(Given information):

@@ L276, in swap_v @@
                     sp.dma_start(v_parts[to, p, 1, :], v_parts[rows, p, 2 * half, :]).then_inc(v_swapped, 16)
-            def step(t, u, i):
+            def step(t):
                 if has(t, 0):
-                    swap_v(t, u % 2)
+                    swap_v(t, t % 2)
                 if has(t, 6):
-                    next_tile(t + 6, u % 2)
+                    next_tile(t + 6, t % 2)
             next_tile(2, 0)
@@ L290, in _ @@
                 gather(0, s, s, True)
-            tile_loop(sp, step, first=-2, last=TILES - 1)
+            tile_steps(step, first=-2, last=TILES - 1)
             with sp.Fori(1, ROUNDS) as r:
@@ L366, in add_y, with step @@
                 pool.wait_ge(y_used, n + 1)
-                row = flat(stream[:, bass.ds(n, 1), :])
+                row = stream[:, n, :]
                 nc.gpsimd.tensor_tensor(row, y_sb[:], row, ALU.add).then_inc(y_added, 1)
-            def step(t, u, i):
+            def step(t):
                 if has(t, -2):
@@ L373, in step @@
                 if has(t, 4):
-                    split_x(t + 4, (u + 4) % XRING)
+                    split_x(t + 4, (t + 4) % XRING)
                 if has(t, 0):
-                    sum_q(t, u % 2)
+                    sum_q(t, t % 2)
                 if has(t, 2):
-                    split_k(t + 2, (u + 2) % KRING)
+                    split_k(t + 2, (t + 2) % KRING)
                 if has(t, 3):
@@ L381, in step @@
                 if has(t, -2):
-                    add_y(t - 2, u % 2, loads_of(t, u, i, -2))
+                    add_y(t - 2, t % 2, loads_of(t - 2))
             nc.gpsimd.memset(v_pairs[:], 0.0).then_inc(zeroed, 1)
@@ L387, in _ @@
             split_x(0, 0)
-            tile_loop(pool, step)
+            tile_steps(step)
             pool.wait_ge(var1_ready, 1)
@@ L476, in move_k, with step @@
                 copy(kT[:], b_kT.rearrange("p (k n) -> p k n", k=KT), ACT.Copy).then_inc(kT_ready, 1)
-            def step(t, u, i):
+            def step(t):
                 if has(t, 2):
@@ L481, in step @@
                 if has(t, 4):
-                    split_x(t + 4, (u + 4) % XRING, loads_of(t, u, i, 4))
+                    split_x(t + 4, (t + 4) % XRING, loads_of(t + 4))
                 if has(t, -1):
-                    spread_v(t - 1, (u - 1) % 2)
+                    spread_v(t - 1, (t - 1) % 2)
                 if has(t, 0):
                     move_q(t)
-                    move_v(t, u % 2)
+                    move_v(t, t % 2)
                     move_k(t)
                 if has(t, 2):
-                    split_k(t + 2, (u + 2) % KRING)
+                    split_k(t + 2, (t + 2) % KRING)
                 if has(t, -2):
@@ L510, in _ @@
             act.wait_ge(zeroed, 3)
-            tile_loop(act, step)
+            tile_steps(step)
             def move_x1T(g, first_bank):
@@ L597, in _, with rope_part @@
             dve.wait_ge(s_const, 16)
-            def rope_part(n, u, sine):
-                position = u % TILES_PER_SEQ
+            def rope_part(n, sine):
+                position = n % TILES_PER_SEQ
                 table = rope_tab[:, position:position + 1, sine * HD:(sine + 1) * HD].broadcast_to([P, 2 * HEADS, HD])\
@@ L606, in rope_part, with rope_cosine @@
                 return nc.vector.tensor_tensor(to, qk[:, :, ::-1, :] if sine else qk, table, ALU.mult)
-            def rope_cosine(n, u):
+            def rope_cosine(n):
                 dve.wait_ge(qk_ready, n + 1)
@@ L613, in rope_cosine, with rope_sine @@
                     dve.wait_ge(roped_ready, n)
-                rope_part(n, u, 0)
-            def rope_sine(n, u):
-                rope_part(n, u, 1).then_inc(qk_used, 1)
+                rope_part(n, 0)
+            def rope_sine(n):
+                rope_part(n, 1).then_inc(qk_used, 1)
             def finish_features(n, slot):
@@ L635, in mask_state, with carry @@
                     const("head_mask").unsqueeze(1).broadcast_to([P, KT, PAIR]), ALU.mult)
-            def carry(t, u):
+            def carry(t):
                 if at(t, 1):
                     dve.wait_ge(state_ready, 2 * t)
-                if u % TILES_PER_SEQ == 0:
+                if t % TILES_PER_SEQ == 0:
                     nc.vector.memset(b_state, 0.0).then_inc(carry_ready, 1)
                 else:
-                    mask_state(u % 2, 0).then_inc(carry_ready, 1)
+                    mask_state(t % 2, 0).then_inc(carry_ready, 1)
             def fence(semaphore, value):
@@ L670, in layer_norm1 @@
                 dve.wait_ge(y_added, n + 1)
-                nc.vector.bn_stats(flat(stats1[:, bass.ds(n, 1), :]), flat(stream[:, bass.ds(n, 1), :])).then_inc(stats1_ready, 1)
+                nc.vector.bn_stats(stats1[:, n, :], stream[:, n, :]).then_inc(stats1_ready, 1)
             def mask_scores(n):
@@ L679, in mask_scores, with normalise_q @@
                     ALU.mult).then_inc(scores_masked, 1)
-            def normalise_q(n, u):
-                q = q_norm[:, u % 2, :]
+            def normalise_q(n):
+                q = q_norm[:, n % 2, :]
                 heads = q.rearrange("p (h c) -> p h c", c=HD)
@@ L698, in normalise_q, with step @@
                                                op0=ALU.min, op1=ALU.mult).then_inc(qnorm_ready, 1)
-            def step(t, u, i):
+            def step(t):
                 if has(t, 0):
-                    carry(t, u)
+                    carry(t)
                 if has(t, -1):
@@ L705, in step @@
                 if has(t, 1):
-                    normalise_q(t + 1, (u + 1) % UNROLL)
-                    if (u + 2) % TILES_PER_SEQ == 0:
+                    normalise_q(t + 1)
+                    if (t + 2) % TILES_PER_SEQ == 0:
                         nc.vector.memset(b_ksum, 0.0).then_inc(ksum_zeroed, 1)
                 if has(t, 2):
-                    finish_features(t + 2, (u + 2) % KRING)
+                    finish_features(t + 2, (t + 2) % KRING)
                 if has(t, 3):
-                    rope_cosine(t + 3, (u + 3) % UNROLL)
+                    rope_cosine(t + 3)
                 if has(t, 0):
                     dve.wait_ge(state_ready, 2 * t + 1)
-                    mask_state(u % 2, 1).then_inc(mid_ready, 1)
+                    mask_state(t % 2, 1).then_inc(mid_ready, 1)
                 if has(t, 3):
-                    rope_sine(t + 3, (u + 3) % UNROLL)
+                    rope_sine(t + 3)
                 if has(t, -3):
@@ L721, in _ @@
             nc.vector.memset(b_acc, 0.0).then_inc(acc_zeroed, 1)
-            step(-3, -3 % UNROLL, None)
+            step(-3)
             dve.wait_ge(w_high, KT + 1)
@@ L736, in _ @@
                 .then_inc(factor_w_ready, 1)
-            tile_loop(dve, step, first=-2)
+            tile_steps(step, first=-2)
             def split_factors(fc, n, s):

(Work instructions): Only the lines above starting with the one with "mask_state(u % 2, 0).then_inc(carry_ready, 1)" and going through the one with "1), :])).then_inc(stats1_ready, 1)" are to be copied, word for word and with both ends kept.

(Exercise output):
-                    mask_state(u % 2, 0).then_inc(carry_ready, 1)
+                    mask_state(t % 2, 0).then_inc(carry_ready, 1)
             def fence(semaphore, value):
@@ L670, in layer_norm1 @@
                 dve.wait_ge(y_added, n + 1)
-                nc.vector.bn_stats(flat(stats1[:, bass.ds(n, 1), :]), flat(stream[:, bass.ds(n, 1), :])).then_inc(stats1_ready, 1)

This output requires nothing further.